A TV paga estabelece seus elencos e padrões visuais



Publicado originalmente no site: http://kogut.oglobo.globo.com/noticias-da-tv

Quarta-feira, 15 de maio de 2013, 09h05

Patrícia Kogut


Os sinais da maioridade da TV por assinatura no Brasil estão expressos nos números de usuários hoje (o setor fechou 2012 com 16,2 milhões). E também nas prospecções, nos últimos tempos, com a economia aquecida, muito otimistas. Não se trata mais de um serviço para a elite. Ele chegou a inúmeros lares brasileiros e, não raro, via pacotes combo, o que mostra que a internet também está se democratizando. Ainda assim, até aqui, a TV aberta era a matriz da linguagem e dona do padrão estético da totalidade da criação televisiva. A produção do cabo era um reflexo, às vezes pálido, desse modelo.

Anteontem, assistindo a “As canalhas” (GNT) com Alessandra Colassanti no papel principal (muito bem, por sinal), caiu a ficha de que até isso começa a mudar. Os canais por assinatura, aos poucos, vêm construindo seus próprios elencos. Há, no GNT, na HBO, no Multishow, no Gloob, só para citar alguns, talentos pouco vistos nas emissoras abertas. São inúmeros os exemplos. Em “Copa Hotel”, vemos brilhar Felipe Rocha. Ele já fez uma ou outra participação em novelas da Globo, mas sua carreira foi no teatro como ator, músico e diretor. Na série do GNT, seu bom trabalho grita e não passa despercebido nem aos olhos mais distraídos. Eucir de Souza, o juiz de “(fdp)”, produção da Prodigo para a HBO, também recebeu uma chance jamais experimentada na TV aberta e deixou ótimas lembranças para o público.

De volta ao GNT, na primeira temporada de “Sessão de terapia”, vimos alguns desempenhos excepcionais.

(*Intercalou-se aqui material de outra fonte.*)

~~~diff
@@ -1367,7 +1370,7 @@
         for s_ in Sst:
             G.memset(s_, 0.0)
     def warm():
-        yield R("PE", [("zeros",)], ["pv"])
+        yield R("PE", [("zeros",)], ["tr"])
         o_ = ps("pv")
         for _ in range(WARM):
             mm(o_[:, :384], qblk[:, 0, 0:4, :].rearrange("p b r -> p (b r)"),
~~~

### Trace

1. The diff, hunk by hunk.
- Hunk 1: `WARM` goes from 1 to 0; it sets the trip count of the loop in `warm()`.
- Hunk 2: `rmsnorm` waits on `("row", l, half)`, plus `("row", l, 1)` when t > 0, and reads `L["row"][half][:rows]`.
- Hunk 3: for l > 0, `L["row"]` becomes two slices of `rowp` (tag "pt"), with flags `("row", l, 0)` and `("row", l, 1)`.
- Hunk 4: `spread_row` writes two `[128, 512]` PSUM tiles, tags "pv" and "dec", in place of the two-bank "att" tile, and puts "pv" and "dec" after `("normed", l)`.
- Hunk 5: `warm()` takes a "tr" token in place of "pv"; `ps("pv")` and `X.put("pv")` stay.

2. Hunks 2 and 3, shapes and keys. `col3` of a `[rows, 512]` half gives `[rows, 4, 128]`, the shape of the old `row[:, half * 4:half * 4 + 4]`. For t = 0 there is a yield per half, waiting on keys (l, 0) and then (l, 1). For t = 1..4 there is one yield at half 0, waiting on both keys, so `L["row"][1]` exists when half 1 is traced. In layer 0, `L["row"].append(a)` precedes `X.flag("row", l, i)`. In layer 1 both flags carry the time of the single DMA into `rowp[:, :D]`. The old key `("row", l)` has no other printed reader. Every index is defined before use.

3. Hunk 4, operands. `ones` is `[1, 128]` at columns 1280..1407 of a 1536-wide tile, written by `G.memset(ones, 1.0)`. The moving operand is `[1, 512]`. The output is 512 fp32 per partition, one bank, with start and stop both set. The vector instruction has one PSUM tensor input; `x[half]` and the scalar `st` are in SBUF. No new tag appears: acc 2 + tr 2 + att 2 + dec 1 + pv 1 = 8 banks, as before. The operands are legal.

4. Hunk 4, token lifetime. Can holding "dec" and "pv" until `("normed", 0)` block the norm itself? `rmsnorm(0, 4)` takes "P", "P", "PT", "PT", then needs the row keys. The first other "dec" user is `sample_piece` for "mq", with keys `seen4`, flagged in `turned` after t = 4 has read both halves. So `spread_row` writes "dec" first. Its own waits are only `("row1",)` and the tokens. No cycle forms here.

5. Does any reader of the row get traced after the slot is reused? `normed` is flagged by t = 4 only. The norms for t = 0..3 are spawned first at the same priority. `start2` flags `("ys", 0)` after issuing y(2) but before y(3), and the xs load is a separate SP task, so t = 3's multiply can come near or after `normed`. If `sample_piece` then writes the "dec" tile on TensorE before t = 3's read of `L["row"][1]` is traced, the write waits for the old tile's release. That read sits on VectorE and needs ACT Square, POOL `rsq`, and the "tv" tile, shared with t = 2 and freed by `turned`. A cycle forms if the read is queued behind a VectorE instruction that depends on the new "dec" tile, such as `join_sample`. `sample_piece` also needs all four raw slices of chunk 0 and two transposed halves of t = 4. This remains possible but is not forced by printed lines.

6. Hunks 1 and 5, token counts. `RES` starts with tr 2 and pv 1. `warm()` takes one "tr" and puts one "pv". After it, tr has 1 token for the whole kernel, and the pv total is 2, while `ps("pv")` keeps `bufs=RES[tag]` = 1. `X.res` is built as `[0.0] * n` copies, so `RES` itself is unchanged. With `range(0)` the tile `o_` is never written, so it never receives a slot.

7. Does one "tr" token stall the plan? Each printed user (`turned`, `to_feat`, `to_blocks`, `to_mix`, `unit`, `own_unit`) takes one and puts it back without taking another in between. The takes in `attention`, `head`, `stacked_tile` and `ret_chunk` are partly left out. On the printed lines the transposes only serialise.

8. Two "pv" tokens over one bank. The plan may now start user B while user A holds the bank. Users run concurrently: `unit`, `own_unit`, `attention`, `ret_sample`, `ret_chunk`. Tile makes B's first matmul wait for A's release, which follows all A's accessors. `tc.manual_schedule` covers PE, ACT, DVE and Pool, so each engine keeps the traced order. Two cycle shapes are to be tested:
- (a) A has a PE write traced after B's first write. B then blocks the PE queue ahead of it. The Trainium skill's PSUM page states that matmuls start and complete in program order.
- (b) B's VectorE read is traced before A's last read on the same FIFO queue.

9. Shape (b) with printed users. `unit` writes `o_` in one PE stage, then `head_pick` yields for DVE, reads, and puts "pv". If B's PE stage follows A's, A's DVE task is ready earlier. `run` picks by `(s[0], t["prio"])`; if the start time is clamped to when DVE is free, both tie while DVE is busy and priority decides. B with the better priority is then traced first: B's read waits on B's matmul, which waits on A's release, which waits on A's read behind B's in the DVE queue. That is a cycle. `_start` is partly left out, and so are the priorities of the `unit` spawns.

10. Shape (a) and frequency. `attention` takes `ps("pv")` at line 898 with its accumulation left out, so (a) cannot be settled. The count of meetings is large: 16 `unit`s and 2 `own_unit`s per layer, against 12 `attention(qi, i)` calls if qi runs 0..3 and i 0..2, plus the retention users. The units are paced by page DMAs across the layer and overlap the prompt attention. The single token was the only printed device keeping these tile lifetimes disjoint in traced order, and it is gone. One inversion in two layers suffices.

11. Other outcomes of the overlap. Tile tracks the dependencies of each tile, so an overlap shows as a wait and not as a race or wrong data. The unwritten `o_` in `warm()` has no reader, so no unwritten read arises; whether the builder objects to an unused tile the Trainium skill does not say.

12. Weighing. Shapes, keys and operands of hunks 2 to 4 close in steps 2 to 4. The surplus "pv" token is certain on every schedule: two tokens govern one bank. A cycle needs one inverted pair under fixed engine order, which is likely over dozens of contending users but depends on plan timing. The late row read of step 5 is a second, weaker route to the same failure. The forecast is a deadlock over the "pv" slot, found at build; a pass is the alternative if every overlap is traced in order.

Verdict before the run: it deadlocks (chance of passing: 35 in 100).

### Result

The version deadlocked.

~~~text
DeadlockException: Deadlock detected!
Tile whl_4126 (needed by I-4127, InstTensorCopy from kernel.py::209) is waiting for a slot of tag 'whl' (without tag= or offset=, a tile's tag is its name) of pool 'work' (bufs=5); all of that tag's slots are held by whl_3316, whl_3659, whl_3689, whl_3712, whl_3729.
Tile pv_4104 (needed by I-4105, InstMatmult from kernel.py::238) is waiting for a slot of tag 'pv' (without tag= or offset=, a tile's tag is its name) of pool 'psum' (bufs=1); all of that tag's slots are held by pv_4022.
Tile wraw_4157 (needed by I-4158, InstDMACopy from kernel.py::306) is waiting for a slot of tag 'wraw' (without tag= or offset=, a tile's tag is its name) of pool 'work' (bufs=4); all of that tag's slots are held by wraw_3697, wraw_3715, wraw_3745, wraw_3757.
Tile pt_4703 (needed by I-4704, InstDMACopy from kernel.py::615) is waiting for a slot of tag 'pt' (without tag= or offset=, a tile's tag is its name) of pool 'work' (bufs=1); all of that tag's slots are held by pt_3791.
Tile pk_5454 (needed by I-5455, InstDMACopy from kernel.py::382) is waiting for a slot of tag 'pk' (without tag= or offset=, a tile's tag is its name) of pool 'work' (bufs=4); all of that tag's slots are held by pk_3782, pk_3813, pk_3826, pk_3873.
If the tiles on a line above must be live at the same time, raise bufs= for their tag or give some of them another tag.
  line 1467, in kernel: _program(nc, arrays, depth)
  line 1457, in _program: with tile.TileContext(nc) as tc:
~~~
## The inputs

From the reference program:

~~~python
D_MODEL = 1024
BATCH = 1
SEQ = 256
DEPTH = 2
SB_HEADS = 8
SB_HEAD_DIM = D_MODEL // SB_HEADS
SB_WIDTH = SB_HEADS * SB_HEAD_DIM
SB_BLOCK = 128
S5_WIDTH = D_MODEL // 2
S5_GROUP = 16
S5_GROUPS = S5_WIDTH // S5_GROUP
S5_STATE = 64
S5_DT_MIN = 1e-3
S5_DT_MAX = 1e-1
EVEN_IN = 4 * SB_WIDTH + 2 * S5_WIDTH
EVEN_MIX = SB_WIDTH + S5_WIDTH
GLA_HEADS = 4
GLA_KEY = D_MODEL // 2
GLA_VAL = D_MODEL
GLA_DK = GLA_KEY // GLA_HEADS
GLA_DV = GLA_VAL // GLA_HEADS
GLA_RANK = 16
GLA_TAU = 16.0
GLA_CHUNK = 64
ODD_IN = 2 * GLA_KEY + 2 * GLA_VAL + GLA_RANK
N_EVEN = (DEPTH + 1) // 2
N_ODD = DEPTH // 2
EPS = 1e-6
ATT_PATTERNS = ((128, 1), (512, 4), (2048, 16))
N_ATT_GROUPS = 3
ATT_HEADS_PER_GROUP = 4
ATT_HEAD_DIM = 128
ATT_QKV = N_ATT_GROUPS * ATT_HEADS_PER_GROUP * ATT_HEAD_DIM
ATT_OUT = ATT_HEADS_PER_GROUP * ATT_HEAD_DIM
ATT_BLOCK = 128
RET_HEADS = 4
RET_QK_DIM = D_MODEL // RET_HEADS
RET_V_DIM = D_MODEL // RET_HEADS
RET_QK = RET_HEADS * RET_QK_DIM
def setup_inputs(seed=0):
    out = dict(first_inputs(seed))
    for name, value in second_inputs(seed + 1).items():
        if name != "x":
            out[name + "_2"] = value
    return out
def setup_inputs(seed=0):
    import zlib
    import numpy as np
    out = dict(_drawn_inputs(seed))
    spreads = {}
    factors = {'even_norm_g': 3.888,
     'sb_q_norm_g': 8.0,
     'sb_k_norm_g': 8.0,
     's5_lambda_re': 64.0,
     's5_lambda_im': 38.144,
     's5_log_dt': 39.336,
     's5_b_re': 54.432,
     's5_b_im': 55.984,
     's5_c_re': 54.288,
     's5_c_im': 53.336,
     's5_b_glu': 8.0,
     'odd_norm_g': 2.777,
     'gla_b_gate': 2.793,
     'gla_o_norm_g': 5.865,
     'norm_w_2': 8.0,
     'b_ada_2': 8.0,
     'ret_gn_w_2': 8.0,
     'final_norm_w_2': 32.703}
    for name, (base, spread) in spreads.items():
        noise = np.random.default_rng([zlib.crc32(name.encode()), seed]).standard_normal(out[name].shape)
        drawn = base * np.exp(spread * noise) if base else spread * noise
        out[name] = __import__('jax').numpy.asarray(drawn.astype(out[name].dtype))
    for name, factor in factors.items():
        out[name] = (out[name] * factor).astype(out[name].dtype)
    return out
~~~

Entre eles, Sérgio Guizé, um atirador de elite e freguês do divã do programa. Foi notado por Ricardo Linhares, autor de “Saramandaia”, e convidado para um papel de destaque na novela das 23h da Globo. O mesmo aconteceu com André Frateschi. Também chamado por Linhares, interpretará o Doutor Rochinha (que na primeira versão era José Augusto Branco). Nem Guizé nem Frateschi foram formados pela TV a cabo. Ambos têm história prévia no teatro. Mas foi essa a janela que deu a eles a visibilidade que mereciam.

Dá para fazer uma lista comprida de exemplos e ela tende a crescer. Para além dos elencos, existe uma linguagem visual que chama a atenção. Ela está nas vinhetas da Globo News, as mais inspiradas de toda a televisão — além de bonitas, possuem grande poder de comunicação.

Há, entretanto, que se fazer ressalvas. A primeira, talvez a mais importante, diz respeito à confusão equivocada entre falta de qualidade e linguagem. Quando os programas do cabo são mambembes, significa que não contam com meios de produção potentes — como deveriam. Isso não pode ser aceito como uma linguagem em si. Se a TV paga está estabelecendo uma identidade estética e narrativa que ambiciona até um dia ser dominante, sua obrigação é perseguir o bom nível técnico. Programas tipo “uma câmera na mão e vamos nessa” têm pouco espaço num ambiente que se pretende adulto. Maioridade também é capacidade de competir.